À chaque question, le pourcentage risque d’être peu élevé. Tout simplement parce que Lesley Duncan semble avoir toujours été condamnée à vivre dans les marges : du système scolaire (elle quitte l’école avant son quinzième anniversaire), du show business et de la politique - en 1977, deux chanteurs reprendront Love Song en hébreu afin de commémorer la paix entre l’Égypte et Israël.
Cette vie passée sur le bas-côté de l’industrie s’explique sans doute par la personnalité de Lesley Duncan, pas du tout intéressée par la réussite, presque insensible à l’idée d’avoir un plan de carrière. Chez elle, tout se fait à l’instinct, au hasard des rencontres. La première a lieu en 1962 : alors qu’elle travaille dans un café londonien, son frère Jimmy et elle apportent quelques chansons à un éditeur de musique.
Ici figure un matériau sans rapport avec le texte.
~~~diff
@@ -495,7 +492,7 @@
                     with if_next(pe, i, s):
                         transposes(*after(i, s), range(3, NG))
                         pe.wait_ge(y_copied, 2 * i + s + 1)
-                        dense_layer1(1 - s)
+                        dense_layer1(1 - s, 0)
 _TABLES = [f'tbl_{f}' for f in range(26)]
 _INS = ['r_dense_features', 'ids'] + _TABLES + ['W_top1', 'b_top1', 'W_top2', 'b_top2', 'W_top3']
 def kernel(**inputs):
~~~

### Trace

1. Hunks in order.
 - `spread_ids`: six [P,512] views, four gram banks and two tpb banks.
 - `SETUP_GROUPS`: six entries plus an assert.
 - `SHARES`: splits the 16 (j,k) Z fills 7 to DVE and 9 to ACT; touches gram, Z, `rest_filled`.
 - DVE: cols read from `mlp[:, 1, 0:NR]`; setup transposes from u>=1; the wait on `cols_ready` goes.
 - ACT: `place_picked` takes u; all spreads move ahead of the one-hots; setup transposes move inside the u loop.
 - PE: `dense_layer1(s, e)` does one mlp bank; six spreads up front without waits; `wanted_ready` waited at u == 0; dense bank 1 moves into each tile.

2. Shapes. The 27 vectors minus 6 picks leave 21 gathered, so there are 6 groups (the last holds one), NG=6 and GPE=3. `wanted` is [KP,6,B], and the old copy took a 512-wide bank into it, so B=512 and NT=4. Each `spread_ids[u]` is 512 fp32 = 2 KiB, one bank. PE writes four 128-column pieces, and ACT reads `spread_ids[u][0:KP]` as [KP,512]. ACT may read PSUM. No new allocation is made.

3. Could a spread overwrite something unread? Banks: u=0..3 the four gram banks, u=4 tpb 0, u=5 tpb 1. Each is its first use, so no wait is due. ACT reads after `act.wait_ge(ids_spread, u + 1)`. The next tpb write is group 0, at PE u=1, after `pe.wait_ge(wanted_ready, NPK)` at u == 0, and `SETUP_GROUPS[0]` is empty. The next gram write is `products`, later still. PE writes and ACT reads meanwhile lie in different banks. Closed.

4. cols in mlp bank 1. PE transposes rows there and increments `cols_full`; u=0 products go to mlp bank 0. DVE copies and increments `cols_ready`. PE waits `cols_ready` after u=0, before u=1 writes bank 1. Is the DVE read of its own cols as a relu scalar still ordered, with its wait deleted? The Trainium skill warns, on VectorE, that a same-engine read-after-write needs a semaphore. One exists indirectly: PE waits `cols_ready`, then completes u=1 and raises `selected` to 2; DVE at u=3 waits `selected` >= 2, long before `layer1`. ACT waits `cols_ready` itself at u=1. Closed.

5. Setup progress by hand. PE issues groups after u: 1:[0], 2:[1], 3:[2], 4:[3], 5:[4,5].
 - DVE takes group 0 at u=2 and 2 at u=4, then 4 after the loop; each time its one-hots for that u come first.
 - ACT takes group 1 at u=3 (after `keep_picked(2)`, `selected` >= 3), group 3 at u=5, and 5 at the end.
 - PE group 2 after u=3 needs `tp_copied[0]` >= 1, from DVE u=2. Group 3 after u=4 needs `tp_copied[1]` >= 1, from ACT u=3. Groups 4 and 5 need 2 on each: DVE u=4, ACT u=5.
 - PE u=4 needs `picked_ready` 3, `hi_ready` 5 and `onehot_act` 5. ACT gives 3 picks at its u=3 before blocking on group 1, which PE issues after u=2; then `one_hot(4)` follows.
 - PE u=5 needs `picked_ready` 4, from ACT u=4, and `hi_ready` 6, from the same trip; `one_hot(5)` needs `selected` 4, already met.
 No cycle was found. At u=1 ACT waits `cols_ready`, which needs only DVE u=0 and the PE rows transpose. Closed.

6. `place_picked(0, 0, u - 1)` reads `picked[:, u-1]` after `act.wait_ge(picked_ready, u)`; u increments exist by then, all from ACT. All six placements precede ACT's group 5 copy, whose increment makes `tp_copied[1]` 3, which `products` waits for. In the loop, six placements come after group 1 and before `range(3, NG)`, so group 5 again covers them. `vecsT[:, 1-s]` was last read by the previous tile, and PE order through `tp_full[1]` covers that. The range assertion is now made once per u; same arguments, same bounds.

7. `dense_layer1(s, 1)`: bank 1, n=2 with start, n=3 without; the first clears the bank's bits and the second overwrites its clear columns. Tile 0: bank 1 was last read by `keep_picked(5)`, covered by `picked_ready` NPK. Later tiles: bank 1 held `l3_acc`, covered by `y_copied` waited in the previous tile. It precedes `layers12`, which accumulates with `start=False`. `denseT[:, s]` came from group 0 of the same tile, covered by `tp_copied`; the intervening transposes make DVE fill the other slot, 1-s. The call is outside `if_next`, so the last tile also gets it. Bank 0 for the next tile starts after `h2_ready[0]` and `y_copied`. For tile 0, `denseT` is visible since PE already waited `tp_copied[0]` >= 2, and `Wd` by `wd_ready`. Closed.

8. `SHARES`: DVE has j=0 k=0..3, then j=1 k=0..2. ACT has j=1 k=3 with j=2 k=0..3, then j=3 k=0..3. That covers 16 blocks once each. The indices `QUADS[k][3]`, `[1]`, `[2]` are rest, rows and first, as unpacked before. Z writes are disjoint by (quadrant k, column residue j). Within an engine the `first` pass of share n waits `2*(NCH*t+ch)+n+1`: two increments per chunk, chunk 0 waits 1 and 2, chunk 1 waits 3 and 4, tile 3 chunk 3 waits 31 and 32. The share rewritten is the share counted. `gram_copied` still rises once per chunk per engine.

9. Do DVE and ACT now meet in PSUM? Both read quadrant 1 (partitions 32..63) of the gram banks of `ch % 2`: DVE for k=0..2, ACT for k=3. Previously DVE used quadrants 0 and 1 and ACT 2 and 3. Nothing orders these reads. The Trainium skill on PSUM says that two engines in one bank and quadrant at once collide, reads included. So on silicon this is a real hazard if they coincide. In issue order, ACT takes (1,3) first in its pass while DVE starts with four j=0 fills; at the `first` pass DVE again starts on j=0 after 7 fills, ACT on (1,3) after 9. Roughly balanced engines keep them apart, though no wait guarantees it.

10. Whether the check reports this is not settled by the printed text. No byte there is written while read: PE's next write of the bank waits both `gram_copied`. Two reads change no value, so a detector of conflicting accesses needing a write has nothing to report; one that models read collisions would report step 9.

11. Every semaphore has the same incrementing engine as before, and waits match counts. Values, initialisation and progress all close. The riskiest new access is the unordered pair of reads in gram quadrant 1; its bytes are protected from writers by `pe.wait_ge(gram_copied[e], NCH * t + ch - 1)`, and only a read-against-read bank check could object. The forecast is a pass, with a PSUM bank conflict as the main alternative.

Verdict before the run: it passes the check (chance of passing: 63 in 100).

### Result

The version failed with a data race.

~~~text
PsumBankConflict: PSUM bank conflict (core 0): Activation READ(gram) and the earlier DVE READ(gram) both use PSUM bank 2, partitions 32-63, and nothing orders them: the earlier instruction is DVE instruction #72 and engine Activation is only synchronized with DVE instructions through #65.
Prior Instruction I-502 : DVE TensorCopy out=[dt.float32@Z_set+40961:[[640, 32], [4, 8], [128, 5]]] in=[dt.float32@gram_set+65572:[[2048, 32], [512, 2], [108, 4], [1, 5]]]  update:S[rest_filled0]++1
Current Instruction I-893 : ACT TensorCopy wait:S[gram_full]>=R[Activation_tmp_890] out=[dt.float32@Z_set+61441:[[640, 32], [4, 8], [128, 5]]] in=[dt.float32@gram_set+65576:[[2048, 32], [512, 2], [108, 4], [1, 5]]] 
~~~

Si son frère (futur manager des Pretty Things) ressort de ce rendez-vous avec un acompte hebdomadaire de 10£, Lesley doit se contenter de 7£. Après tout, elle a moins de chansons en stock, ne joue pas de guitares et... c'est une fille. Derrière le sexisme, une réalité : l'Anglaise voit soudainement sa carrière artistique décoller. Elle apparaît dans un film (What A Crazy World), écrit des chansons pour d'autres (Walker Brothers), assure les chœurs pour Donovan, Jesus Christ Superstar ou Dusty Springfield (sympa, la diva fera de même sur les disques de Lesley) et publie une douzaine de singles entre 1963 et le début de la décennie suivante.
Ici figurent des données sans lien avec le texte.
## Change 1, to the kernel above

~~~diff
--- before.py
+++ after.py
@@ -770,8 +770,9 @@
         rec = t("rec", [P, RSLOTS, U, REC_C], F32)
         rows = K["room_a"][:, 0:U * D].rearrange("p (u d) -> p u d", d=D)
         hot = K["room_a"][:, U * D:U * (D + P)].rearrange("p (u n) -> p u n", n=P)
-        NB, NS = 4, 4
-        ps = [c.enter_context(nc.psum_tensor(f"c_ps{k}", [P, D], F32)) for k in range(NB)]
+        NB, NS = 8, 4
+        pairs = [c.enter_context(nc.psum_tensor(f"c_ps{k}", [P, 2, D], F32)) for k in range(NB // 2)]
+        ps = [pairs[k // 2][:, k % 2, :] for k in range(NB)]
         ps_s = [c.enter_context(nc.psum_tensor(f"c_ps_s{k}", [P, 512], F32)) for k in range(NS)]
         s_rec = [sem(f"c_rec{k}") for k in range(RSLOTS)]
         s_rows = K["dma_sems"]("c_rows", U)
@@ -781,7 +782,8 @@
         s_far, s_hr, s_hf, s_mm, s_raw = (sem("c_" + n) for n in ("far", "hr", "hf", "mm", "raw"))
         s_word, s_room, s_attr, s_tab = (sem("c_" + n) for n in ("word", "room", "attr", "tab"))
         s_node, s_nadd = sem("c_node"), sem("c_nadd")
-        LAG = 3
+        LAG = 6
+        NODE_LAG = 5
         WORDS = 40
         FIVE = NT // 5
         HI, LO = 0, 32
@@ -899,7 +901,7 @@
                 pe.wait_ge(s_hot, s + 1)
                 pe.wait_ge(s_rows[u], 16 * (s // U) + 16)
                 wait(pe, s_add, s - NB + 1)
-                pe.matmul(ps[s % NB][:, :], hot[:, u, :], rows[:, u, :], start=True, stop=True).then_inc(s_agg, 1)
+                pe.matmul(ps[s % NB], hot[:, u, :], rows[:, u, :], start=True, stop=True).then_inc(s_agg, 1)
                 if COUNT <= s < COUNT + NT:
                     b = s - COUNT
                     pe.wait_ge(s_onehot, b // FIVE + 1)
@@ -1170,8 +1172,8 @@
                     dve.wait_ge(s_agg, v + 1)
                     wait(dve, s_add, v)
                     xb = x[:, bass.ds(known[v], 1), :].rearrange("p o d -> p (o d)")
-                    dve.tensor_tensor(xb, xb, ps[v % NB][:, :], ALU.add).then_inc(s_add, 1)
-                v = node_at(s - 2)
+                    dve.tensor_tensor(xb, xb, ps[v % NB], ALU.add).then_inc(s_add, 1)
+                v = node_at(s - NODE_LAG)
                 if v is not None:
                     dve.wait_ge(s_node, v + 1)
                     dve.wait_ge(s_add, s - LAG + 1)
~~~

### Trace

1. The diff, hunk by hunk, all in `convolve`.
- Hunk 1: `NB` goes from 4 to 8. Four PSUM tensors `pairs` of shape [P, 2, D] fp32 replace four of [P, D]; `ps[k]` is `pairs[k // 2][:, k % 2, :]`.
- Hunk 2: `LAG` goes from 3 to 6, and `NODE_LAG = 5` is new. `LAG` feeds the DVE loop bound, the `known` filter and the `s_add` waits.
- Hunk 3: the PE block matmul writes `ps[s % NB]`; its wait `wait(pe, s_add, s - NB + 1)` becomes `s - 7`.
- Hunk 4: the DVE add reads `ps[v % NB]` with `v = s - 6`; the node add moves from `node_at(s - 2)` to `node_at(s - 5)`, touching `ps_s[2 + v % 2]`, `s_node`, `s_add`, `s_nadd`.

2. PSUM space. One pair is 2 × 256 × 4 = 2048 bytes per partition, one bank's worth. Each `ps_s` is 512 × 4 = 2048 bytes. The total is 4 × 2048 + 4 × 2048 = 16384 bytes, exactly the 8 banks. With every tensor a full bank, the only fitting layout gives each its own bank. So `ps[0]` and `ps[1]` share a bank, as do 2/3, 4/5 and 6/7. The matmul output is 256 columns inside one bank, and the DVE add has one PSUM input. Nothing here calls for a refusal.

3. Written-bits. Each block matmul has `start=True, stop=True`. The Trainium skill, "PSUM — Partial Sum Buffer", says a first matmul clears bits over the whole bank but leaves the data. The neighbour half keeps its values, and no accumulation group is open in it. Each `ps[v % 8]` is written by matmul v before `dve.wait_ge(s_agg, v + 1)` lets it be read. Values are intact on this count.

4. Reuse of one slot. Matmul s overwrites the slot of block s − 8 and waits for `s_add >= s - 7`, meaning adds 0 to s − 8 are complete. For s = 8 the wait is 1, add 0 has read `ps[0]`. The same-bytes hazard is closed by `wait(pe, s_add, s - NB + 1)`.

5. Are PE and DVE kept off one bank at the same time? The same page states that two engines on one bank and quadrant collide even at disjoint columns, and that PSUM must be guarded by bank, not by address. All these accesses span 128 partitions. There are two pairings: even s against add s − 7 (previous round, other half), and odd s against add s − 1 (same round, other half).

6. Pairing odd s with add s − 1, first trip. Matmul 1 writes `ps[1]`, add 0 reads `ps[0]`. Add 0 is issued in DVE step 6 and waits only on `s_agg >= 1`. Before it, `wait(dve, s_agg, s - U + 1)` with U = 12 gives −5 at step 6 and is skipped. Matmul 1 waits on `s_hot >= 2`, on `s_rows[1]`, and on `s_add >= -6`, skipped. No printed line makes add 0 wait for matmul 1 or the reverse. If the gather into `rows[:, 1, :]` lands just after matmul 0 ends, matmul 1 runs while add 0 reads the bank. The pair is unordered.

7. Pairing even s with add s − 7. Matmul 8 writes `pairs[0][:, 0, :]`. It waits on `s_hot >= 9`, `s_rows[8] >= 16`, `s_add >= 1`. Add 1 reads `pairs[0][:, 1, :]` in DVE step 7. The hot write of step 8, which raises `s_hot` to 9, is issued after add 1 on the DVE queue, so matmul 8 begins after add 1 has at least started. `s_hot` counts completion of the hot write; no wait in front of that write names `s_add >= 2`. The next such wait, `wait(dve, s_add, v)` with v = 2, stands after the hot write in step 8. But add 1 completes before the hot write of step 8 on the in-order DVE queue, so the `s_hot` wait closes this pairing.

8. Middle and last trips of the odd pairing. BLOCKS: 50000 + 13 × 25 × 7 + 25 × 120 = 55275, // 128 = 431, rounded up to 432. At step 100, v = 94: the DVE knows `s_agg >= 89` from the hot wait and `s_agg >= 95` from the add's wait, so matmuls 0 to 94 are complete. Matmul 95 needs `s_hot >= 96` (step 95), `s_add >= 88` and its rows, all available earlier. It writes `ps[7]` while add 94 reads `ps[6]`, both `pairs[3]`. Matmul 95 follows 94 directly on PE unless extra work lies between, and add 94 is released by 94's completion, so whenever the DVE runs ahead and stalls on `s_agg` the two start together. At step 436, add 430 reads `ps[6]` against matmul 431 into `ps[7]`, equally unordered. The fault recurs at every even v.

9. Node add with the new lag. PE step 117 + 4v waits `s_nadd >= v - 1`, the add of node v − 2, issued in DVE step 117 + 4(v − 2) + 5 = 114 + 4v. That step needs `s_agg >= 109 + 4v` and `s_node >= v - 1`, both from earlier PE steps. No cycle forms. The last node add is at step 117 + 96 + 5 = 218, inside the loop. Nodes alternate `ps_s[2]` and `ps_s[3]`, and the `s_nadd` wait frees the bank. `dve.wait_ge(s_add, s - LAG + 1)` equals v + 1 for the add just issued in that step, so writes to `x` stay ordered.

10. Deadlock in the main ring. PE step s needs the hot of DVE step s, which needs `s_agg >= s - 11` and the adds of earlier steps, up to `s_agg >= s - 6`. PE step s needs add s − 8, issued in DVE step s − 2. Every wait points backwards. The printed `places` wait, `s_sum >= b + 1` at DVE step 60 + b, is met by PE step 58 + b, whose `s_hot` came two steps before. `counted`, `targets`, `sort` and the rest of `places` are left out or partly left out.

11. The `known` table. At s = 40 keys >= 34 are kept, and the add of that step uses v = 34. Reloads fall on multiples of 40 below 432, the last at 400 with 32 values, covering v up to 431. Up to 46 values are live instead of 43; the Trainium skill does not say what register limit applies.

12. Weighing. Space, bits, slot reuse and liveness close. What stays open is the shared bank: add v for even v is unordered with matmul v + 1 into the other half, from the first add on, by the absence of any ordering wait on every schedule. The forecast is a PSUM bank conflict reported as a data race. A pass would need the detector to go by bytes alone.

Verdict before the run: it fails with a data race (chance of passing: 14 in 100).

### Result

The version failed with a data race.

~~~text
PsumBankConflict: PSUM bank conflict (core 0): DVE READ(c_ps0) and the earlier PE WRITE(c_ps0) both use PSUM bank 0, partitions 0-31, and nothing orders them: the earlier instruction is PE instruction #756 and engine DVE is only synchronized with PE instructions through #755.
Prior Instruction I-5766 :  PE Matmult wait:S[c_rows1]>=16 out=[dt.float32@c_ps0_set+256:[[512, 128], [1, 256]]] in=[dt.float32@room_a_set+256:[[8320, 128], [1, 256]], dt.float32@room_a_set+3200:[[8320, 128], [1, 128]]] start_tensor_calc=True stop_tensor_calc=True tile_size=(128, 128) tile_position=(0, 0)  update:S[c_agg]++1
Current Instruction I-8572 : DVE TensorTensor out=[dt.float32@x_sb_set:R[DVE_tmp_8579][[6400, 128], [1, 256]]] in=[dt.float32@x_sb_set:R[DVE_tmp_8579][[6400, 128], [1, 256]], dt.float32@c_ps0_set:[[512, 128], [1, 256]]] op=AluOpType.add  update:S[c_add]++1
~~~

Les années 1970, c'est également la période au cours de laquelle Lesley Duncan publie enfin ses premiers albums. Dès lors, il ne s'agit plus de faire dans la pop-song toute mignonne et girly, mais bien de composer de vrais disques, plus réfléchis, plus ambitieux et nettement plus concernés par le monde autour : Earth Mother, titre éponyme de son deuxième album, sorti en 1972, fait potentiellement partie des premières chansons à parler d'écologie.
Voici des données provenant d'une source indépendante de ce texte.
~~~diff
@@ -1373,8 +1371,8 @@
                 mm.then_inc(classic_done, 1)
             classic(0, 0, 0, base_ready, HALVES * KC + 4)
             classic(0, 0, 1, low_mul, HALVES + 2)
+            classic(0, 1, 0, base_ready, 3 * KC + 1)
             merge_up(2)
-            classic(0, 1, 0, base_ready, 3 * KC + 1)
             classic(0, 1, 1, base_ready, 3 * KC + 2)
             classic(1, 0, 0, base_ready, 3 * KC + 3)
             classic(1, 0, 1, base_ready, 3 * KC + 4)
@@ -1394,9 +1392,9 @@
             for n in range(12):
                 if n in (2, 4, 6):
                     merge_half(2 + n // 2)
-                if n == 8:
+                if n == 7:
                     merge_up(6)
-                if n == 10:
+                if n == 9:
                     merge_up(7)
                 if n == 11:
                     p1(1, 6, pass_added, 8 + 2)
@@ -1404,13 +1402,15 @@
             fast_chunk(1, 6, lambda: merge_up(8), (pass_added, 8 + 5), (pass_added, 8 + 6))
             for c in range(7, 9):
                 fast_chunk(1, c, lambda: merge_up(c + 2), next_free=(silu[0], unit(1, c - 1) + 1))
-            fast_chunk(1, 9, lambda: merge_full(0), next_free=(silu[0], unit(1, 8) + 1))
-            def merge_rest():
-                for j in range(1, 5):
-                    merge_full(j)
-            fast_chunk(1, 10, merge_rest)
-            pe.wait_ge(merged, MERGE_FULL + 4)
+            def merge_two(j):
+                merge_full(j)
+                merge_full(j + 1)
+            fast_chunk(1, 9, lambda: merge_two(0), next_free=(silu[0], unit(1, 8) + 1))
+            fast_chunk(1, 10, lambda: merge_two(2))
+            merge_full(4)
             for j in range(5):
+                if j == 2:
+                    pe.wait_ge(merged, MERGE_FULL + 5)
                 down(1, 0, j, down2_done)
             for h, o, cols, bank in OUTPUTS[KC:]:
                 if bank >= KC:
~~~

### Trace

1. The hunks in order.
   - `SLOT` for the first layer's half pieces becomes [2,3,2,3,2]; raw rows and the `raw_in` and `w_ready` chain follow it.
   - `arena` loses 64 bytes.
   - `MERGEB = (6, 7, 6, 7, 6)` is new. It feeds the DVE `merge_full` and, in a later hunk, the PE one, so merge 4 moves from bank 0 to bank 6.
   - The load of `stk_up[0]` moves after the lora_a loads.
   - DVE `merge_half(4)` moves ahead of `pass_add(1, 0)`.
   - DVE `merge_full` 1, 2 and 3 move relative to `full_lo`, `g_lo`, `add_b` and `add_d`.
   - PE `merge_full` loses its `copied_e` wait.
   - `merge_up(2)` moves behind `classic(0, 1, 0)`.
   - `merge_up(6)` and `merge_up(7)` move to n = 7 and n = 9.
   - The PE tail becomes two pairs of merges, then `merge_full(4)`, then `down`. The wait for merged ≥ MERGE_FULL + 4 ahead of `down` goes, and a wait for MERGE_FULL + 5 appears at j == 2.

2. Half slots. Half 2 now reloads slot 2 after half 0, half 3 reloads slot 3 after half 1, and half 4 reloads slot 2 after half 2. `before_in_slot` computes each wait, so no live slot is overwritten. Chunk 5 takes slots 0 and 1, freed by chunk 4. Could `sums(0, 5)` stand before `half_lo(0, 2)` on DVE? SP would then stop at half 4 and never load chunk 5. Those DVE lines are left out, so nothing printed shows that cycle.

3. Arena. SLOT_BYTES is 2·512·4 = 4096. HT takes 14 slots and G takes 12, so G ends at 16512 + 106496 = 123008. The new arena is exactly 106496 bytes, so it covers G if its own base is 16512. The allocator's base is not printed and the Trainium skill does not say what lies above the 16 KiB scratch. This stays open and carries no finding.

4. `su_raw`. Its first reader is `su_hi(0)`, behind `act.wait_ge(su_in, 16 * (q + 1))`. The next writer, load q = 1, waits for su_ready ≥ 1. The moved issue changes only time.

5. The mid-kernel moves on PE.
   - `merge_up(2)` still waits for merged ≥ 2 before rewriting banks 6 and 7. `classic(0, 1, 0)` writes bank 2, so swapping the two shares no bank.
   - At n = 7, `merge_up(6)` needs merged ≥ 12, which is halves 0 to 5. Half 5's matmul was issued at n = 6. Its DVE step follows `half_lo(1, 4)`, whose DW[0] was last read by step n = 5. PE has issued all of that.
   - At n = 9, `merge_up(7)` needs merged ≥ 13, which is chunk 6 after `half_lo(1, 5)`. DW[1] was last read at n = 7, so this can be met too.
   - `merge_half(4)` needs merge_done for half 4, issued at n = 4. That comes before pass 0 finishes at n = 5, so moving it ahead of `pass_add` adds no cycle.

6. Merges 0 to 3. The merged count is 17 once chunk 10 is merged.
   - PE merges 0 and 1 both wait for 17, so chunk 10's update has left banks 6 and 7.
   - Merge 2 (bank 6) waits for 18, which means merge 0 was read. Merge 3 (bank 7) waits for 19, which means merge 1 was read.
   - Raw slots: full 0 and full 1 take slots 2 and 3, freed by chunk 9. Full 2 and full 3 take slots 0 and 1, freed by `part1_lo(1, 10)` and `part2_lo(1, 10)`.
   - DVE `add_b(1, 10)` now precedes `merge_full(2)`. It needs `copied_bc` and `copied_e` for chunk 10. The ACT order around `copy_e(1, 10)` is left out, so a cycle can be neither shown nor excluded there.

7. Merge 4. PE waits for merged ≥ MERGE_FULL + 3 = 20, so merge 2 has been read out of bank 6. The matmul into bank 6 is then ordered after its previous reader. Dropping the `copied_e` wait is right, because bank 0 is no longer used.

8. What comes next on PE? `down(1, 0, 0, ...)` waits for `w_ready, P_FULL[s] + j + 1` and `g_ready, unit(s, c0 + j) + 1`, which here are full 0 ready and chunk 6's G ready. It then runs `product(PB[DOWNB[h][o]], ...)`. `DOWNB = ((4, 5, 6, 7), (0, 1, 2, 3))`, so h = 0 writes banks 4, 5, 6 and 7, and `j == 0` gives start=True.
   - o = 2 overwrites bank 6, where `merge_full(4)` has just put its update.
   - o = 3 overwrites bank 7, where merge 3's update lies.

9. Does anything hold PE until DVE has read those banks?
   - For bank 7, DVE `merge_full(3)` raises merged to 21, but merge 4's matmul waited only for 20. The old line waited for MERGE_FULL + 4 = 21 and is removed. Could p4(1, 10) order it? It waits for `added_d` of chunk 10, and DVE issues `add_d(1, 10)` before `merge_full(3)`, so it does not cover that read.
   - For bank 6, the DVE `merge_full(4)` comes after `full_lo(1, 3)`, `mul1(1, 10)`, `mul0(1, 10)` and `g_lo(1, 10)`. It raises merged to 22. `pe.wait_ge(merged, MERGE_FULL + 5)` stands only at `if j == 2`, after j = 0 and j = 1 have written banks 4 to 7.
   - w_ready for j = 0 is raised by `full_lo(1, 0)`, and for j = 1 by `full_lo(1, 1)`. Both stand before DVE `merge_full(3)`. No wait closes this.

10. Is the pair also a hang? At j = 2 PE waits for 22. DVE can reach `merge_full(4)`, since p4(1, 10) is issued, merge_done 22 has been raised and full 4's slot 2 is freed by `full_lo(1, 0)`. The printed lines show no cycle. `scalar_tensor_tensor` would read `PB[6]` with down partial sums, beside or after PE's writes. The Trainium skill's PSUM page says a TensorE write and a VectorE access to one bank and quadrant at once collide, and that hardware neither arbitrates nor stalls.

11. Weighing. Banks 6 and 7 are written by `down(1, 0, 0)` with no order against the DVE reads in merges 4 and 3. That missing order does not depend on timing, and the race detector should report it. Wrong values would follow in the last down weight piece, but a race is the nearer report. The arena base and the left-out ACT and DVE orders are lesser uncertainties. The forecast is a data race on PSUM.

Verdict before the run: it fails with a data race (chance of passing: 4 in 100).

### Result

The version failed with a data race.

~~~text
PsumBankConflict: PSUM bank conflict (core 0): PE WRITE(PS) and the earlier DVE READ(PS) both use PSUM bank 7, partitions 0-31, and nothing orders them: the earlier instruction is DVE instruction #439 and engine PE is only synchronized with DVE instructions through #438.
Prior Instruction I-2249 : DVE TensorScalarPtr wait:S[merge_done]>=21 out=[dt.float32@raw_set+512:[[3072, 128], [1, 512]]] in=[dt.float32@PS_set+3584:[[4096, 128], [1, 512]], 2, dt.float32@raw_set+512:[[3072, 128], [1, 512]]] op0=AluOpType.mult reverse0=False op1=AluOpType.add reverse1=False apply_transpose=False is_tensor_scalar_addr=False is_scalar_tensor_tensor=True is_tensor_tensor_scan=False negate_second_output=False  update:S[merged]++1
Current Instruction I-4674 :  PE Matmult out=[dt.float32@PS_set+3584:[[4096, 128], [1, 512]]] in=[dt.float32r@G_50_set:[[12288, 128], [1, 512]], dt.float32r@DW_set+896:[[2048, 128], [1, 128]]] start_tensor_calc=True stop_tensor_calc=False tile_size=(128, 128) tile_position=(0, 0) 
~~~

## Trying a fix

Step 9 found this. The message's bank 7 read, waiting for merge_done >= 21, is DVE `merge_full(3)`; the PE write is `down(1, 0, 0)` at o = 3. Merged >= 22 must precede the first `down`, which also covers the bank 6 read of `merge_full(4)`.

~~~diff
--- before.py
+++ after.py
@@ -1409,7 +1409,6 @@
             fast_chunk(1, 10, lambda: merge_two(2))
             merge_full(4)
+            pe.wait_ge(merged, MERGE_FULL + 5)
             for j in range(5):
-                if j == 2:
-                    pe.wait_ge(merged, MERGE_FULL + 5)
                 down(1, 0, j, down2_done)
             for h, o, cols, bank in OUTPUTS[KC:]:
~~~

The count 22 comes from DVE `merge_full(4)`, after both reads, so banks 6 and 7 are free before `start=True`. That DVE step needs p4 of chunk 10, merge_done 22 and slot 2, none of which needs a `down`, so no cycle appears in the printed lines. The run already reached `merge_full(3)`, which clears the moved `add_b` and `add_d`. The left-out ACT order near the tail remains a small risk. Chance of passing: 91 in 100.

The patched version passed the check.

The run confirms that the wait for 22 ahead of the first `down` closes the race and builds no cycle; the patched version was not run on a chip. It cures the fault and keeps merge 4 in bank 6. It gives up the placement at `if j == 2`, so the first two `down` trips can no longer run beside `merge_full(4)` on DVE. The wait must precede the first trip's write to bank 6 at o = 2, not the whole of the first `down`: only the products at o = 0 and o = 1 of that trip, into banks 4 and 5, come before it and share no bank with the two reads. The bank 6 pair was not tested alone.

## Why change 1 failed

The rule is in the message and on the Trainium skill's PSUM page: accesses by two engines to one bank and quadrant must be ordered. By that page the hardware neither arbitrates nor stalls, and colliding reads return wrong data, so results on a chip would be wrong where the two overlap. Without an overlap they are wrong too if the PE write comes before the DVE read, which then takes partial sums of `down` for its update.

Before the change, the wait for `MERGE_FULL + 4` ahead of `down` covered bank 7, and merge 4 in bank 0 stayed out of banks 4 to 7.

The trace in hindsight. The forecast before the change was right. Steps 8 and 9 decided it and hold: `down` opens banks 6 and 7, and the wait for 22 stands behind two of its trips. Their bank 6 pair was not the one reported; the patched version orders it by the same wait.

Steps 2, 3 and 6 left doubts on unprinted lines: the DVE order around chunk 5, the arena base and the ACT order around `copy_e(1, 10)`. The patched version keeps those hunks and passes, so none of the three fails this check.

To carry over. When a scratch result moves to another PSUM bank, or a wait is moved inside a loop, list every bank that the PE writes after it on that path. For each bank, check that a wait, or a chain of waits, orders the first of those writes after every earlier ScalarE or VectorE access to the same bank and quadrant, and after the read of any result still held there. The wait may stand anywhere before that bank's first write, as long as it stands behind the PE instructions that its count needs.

Le problème, c'est que de tels projets ne suscitent que peu de remous, si ce n'est auprès de la presse spécialisée. Une belle reconnaissance, certes, mais tout le monde sait que c'est l'amour porté par le grand public qui permet aux artistes de remplir le frigo. Ainsi, après quatre albums intéressants mais peu soutenus, l'Anglaise tente le coup de l'album commercial en 1977 avec « Maybe It's Lost ». En vain. À défaut d’encaisser les chèques, Lesley Duncan doit digérer l’échec et finit par tourner le dos à l’industrie musicale. Décédée en 2010, dans l'anonymat le plus complet, l’Anglaise était peut-être simplement de ces artistes destinées à œuvrer dans l'ombre, hélas en toute discrétion.